Mit zweierlei Mass – die Hamas interessiert Pretoria nicht
Südafrika bezieht sich in seiner Anklage gegen Israel nicht auf Mandela. Das muss es auch nicht. Aber man wird in Pretoria heilfroh darüber sein, dass der Freiheitsheld nicht mehr lebt. Was hätte der Herold der Versöhnlichkeit, der Mann, der sogar seinen Todfeinden die Hand reichte, dazu gesagt, dass Israel, das geschändete Land, und nur Israel an den Pranger gestellt wird? Dass niemand über die Hamas zu Gericht sitzt, die Frauen und Kinder abschlachtete? Und dass kein Mensch zu interessieren scheint, warum Südafrika und andere Länder des «globalen Südens» niemals in dieser juristischen Form Anstoss genommen haben an den Schlächtereien eines Saddam Hussein oder Bashar al-Asad?

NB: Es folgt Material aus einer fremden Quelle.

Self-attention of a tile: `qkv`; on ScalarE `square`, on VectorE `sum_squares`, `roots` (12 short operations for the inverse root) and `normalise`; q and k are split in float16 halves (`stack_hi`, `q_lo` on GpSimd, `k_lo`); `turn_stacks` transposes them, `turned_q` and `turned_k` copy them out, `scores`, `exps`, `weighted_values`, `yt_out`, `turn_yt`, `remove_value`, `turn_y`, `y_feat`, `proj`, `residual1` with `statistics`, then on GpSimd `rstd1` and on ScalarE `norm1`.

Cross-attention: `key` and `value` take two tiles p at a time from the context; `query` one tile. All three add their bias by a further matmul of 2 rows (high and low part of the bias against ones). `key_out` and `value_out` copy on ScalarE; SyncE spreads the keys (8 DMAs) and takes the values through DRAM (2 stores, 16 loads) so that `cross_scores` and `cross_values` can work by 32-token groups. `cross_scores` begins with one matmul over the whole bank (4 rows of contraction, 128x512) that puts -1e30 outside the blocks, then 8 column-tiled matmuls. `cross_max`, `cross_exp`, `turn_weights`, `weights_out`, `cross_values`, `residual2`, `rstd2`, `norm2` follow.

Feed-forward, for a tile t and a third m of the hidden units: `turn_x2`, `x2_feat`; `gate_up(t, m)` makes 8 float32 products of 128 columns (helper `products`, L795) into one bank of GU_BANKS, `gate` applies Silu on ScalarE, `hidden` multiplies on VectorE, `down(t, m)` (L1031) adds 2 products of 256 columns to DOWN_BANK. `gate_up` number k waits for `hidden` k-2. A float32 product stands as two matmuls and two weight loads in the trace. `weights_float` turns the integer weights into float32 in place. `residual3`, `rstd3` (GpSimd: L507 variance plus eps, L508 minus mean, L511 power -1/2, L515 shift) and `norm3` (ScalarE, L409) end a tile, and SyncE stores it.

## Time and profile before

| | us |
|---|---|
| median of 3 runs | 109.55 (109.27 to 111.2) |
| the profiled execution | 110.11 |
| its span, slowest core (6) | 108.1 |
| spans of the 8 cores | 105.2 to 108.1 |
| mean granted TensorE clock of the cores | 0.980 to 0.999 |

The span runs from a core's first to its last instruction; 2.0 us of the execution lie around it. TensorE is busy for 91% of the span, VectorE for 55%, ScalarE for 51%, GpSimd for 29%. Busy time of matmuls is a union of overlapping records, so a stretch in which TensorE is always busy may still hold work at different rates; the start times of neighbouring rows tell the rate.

Der Hinweis, dass nur Länder – und keine Gruppen wie die Hamas – beim IGH angeklagt werden können, läuft ins Leere. Pretoria interessiert sich in offener Nonchalance weder für die Hamas noch für ein Kriegsverbrechen, das jedem jemals aufgeschriebenen Recht hohnspricht. Nein, Pretoria betreibt einfach Politik. Hier geht es nicht eine Sekunde um Recht oder Gerechtigkeit, sondern einzig und allein darum, Israel zu dämonisieren, zu isolieren und an den Pranger zu stellen. Das ist Verrat am Erbe Mandelas.
Zur Erklärung der südafrikanischen Klage bleibt einzig das sinistere Hobby südlicher, meist autokratischer Nationen übrig: der Postkolonialismus, das neue linke Eilverfahren, das Täter und Opfer stets schon kennt, bevor zu Gericht gesessen wird. Kolonisierte Länder werden in diesem Tribunal exkulpiert, westliche Staaten und Regime sind immer die Bösewichte, selbst wenn sie sich Asche aufs Haupt streuen und artige Knickse machen. Nicht Menschenrechte gelten, sondern Minderheitenrechte. Und die werden nicht kritisiert.